(Your goal) Below this line is a set of entries; quote exactly the lines from the line that contains "moves to g == 1." to the line that contains "3. Prologue, c_bank.", both lines included.

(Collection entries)
· · · · ·

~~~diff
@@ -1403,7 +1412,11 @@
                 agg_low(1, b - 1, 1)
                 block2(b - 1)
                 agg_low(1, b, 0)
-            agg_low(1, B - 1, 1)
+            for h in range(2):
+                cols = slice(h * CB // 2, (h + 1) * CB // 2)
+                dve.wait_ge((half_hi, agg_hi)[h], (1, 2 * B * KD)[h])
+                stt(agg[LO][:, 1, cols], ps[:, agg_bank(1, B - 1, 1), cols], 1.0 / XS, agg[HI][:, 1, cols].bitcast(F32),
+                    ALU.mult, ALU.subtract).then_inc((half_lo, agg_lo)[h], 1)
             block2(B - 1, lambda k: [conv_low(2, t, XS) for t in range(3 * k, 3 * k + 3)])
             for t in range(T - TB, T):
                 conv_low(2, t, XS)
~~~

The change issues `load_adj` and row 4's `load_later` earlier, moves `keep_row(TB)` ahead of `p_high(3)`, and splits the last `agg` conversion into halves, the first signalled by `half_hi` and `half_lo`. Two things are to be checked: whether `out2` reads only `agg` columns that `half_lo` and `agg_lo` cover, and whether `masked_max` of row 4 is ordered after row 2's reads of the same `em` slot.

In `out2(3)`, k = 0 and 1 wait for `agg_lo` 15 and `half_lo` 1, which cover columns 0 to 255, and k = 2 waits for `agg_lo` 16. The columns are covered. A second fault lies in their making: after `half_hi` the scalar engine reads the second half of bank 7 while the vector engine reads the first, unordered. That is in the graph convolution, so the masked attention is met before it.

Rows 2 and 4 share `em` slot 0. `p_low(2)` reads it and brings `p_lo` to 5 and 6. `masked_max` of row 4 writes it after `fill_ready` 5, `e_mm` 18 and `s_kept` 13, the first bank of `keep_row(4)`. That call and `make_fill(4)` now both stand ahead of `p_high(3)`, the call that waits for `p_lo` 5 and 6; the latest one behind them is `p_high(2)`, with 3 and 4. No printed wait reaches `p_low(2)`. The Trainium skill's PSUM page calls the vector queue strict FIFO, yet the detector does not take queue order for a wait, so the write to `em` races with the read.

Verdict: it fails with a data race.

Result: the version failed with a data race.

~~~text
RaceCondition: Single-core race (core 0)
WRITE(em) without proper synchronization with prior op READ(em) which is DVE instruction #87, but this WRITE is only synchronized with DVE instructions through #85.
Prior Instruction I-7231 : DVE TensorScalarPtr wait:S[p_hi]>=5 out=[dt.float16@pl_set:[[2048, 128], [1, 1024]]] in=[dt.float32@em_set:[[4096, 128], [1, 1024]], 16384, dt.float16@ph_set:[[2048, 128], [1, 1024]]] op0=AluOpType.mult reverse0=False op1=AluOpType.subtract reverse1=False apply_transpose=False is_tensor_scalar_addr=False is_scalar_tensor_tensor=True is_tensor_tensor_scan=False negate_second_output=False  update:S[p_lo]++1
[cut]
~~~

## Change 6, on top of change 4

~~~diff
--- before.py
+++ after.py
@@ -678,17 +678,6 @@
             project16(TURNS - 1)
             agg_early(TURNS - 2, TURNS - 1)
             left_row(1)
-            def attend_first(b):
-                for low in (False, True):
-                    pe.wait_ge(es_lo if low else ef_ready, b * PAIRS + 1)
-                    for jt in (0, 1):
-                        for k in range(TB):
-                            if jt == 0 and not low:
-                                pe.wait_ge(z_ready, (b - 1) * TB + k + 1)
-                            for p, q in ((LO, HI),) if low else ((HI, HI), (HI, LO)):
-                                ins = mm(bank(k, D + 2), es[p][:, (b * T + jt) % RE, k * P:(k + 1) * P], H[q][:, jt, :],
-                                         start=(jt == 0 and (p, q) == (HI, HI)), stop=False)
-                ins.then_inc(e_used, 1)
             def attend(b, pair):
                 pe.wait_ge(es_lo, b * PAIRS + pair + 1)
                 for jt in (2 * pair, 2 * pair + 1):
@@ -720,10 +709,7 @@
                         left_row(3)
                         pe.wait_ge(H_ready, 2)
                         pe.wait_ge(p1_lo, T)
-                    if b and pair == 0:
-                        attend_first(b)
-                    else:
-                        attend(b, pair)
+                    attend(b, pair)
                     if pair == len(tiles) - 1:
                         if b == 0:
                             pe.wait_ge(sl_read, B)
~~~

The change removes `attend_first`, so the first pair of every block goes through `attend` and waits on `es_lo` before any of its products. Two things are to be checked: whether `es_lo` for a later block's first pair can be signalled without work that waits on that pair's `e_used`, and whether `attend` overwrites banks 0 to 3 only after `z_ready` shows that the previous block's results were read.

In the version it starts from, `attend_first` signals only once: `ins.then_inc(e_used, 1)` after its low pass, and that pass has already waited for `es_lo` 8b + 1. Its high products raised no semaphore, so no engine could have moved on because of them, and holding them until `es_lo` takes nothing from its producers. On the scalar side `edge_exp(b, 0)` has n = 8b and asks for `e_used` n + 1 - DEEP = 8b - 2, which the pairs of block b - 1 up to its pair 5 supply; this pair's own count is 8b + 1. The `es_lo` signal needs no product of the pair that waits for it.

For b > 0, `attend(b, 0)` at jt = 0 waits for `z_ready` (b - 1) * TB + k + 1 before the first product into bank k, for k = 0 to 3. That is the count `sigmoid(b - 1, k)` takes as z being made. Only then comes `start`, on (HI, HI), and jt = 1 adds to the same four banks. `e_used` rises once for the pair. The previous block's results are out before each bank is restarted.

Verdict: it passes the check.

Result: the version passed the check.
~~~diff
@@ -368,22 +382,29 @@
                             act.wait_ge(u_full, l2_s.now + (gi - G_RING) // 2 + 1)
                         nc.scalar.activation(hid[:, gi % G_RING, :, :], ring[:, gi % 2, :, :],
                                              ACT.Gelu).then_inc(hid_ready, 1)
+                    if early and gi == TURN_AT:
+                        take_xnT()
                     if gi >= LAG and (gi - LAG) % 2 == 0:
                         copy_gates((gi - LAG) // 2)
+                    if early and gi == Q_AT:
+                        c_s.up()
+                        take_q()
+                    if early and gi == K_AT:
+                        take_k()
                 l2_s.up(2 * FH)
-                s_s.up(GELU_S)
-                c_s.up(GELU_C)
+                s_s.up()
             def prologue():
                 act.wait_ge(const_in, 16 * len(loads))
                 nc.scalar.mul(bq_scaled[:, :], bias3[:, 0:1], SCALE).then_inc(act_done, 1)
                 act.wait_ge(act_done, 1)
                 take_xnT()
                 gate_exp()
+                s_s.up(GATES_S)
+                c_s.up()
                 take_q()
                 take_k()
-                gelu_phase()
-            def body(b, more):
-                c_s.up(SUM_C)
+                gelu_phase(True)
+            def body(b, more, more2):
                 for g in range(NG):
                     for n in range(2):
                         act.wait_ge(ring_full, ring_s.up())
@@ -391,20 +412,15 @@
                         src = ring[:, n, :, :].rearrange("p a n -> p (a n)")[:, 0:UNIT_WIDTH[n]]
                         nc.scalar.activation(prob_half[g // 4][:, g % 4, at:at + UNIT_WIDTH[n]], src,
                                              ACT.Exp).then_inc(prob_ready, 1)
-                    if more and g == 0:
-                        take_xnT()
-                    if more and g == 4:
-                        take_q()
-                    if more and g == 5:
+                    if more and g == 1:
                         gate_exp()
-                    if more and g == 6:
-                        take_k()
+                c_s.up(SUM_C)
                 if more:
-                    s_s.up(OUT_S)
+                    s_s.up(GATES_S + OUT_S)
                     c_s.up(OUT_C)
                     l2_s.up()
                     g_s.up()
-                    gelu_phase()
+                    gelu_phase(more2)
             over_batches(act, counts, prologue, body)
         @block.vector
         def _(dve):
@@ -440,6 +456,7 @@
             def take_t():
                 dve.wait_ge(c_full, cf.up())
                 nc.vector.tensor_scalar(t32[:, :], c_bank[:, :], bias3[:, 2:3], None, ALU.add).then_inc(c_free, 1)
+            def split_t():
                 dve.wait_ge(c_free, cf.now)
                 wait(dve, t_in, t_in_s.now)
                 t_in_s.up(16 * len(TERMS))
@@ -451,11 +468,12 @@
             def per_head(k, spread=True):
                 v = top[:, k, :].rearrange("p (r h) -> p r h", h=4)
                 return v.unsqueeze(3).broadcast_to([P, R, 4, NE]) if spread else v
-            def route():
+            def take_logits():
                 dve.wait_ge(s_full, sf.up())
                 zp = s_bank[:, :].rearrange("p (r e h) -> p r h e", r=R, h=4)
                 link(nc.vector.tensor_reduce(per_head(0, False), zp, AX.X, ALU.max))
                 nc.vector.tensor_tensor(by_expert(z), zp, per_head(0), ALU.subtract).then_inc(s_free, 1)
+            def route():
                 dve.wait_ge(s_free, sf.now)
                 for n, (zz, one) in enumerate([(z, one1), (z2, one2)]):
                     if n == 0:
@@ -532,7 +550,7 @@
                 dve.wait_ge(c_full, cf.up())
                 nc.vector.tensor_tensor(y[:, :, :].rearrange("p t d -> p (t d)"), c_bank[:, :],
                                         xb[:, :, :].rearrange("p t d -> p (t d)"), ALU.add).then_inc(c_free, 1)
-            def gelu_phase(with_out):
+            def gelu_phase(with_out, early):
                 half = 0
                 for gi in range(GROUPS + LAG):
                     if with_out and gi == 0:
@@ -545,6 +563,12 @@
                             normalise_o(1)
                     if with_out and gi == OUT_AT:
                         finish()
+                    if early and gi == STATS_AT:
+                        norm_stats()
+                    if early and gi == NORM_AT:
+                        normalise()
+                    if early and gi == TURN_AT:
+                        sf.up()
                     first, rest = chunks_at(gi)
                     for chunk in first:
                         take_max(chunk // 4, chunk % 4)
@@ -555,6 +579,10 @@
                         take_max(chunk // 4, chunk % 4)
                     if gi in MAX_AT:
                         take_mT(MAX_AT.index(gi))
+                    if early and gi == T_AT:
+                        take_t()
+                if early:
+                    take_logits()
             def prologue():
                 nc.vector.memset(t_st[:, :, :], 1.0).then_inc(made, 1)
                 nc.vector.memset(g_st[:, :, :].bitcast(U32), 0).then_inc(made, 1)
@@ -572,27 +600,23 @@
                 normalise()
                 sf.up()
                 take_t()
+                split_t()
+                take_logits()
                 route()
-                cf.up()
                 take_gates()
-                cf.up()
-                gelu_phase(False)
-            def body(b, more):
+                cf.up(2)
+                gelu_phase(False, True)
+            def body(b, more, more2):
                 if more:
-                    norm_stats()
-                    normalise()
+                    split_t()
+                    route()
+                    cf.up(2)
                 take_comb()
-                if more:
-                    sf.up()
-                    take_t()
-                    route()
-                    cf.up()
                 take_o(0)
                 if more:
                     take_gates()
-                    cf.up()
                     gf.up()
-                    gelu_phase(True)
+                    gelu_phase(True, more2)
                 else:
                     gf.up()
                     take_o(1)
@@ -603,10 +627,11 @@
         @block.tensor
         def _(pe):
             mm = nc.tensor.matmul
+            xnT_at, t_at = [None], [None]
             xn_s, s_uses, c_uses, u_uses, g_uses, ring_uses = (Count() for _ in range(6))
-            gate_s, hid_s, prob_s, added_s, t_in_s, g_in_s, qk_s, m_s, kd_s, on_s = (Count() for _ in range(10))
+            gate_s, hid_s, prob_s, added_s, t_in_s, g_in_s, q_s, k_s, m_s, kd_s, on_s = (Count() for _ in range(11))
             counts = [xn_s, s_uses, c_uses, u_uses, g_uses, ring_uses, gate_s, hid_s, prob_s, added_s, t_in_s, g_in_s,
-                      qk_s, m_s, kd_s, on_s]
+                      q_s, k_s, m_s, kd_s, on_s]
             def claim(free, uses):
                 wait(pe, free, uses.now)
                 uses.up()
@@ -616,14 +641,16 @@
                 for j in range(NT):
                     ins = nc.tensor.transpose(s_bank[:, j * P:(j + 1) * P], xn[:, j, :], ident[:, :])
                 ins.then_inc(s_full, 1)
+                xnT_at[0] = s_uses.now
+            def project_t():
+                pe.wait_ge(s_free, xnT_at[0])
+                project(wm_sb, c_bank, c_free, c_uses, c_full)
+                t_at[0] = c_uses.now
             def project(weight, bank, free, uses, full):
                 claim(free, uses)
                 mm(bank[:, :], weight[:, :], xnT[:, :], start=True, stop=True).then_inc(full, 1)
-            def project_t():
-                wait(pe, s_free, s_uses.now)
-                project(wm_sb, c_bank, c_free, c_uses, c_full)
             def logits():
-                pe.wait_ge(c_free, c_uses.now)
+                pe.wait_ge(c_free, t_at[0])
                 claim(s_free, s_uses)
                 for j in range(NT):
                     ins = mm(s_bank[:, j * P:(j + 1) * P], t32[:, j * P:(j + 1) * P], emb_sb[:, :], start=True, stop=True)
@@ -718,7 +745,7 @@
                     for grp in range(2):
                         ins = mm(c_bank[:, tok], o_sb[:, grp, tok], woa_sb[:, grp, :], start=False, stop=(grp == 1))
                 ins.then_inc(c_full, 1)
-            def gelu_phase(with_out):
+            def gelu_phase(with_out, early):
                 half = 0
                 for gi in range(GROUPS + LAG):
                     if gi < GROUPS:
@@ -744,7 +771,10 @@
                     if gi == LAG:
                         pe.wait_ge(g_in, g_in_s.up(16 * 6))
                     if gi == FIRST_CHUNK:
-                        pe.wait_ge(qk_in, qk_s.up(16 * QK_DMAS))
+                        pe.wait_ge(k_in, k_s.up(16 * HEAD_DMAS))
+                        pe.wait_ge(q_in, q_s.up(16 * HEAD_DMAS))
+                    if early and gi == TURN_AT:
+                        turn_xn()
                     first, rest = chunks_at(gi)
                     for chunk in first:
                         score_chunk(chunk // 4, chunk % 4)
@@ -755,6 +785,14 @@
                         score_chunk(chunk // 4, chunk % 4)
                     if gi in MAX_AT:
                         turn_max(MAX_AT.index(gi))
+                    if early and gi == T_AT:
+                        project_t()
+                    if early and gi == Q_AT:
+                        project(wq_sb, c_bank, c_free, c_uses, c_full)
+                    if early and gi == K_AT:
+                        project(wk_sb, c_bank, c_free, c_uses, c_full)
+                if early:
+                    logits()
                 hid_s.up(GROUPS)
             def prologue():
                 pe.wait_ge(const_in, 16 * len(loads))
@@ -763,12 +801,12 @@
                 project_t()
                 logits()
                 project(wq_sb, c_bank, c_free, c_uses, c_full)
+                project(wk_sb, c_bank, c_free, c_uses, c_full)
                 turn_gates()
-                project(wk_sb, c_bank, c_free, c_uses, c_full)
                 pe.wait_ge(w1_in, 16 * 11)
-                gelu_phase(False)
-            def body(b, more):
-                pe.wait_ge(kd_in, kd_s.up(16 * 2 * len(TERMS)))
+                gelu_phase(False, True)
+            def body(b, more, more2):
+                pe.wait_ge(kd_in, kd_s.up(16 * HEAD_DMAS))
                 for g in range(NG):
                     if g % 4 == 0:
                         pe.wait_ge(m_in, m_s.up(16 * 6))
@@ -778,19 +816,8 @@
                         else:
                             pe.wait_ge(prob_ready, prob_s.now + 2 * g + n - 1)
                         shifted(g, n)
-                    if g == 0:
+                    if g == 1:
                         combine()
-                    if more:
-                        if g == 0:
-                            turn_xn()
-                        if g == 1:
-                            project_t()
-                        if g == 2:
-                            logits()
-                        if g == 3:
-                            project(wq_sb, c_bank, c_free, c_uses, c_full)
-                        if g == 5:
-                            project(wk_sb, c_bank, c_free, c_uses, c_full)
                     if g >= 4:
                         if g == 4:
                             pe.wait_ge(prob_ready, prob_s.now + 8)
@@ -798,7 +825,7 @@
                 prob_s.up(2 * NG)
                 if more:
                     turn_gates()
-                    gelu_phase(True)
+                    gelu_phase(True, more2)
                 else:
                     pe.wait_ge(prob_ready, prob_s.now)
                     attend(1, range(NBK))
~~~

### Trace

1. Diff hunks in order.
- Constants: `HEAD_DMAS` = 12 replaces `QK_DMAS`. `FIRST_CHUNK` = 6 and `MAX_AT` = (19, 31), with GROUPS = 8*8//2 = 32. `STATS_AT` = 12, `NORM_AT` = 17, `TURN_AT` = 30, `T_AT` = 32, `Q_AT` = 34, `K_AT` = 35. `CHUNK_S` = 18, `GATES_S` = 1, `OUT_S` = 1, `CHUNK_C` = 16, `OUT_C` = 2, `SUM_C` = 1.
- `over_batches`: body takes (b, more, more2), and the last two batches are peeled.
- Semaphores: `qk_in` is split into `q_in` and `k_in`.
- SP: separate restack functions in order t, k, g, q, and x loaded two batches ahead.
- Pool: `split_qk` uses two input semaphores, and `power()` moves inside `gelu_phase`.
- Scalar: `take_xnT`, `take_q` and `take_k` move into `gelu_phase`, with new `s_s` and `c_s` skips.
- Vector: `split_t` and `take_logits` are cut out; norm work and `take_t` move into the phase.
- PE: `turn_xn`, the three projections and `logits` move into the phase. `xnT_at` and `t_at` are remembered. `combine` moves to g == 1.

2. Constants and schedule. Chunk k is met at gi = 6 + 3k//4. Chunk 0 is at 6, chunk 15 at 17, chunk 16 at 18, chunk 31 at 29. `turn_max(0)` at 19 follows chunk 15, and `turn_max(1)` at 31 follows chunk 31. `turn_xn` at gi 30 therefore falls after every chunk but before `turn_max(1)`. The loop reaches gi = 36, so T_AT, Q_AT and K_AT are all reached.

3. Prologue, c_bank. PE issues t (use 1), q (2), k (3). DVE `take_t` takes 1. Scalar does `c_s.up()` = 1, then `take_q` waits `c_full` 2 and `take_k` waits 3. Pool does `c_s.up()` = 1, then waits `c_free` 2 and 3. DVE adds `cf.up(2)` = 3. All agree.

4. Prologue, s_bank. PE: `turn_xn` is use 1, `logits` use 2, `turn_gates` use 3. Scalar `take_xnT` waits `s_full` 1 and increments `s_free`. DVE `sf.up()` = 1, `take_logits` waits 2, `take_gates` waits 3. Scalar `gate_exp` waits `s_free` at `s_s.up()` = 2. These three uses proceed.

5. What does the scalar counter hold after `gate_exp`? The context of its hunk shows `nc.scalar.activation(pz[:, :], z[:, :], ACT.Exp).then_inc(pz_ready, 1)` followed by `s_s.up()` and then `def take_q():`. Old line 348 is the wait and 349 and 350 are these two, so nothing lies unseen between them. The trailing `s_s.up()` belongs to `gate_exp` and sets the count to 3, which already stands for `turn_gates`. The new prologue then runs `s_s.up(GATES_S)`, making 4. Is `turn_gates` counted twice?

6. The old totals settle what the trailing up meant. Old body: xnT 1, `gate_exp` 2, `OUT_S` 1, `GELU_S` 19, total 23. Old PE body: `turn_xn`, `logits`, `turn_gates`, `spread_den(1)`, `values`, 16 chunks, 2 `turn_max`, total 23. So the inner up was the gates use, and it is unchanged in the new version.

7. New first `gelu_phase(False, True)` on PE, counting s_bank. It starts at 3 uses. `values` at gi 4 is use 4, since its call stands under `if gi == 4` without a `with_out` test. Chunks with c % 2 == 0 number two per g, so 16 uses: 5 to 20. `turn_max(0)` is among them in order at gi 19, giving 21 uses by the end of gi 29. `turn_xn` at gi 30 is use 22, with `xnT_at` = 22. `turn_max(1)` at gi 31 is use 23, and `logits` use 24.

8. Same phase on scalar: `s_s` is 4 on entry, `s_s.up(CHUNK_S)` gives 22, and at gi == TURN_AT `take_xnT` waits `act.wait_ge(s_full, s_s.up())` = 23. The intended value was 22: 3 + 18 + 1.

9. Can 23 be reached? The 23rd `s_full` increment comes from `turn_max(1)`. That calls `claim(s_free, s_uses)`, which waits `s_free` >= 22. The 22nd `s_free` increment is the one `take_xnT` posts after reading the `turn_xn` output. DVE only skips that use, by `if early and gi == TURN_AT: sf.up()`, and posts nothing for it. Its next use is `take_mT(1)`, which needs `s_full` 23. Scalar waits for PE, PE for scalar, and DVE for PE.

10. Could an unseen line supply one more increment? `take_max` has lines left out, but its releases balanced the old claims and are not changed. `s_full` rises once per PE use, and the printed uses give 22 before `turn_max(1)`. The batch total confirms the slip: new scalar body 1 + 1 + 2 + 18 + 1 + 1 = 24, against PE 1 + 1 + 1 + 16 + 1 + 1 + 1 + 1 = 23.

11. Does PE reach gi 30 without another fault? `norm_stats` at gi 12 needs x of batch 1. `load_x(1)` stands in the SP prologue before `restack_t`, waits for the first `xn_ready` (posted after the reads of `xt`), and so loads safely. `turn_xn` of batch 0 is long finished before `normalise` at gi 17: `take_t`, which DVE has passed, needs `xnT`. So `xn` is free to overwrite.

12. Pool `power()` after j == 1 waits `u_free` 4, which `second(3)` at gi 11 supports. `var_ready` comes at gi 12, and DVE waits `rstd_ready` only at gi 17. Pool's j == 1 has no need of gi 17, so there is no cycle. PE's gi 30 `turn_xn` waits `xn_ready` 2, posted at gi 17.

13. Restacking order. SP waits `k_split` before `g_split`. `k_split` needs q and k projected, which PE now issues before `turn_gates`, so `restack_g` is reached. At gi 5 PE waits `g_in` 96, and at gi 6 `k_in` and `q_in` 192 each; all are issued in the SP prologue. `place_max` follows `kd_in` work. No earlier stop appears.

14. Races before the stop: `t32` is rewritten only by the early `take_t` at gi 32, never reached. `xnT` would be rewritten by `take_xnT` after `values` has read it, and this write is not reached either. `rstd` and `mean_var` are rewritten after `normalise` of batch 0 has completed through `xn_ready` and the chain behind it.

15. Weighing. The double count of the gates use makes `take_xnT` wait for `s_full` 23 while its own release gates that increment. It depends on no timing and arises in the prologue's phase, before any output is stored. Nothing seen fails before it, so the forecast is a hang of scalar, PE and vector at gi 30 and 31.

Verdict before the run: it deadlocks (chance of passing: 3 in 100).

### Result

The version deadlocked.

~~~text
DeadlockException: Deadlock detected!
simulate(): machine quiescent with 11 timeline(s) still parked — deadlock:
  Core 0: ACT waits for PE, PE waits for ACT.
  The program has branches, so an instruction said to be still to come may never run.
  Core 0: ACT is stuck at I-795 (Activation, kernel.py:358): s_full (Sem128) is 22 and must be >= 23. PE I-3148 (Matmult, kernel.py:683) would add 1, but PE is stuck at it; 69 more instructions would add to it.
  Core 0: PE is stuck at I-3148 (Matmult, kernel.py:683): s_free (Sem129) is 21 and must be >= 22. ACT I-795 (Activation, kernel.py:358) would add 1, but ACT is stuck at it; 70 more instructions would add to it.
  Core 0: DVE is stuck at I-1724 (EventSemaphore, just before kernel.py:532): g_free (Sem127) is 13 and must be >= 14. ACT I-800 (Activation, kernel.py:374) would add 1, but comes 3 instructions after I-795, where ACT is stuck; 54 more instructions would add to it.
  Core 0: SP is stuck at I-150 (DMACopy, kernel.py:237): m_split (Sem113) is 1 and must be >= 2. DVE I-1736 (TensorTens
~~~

· · · · ·

(Problem solution)
- PE: `turn_xn`, the three projections and `logits` move into the phase. `xnT_at` and `t_at` are remembered. `combine` moves to g == 1.

2. Constants and schedule. Chunk k is met at gi = 6 + 3k//4. Chunk 0 is at 6, chunk 15 at 17, chunk 16 at 18, chunk 31 at 29. `turn_max(0)` at 19 follows chunk 15, and `turn_max(1)` at 31 follows chunk 31. `turn_xn` at gi 30 therefore falls after every chunk but before `turn_max(1)`. The loop reaches gi = 36, so T_AT, Q_AT and K_AT are all reached.

3. Prologue, c_bank. PE issues t (use 1), q (2), k (3). DVE `take_t` takes 1. Scalar does `c_s.up()` = 1, then `take_q` waits `c_full` 2 and `take_k` waits 3. Pool does `c_s.up()` = 1, then waits `c_free` 2 and 3. DVE adds `cf.up(2)` = 3. All agree.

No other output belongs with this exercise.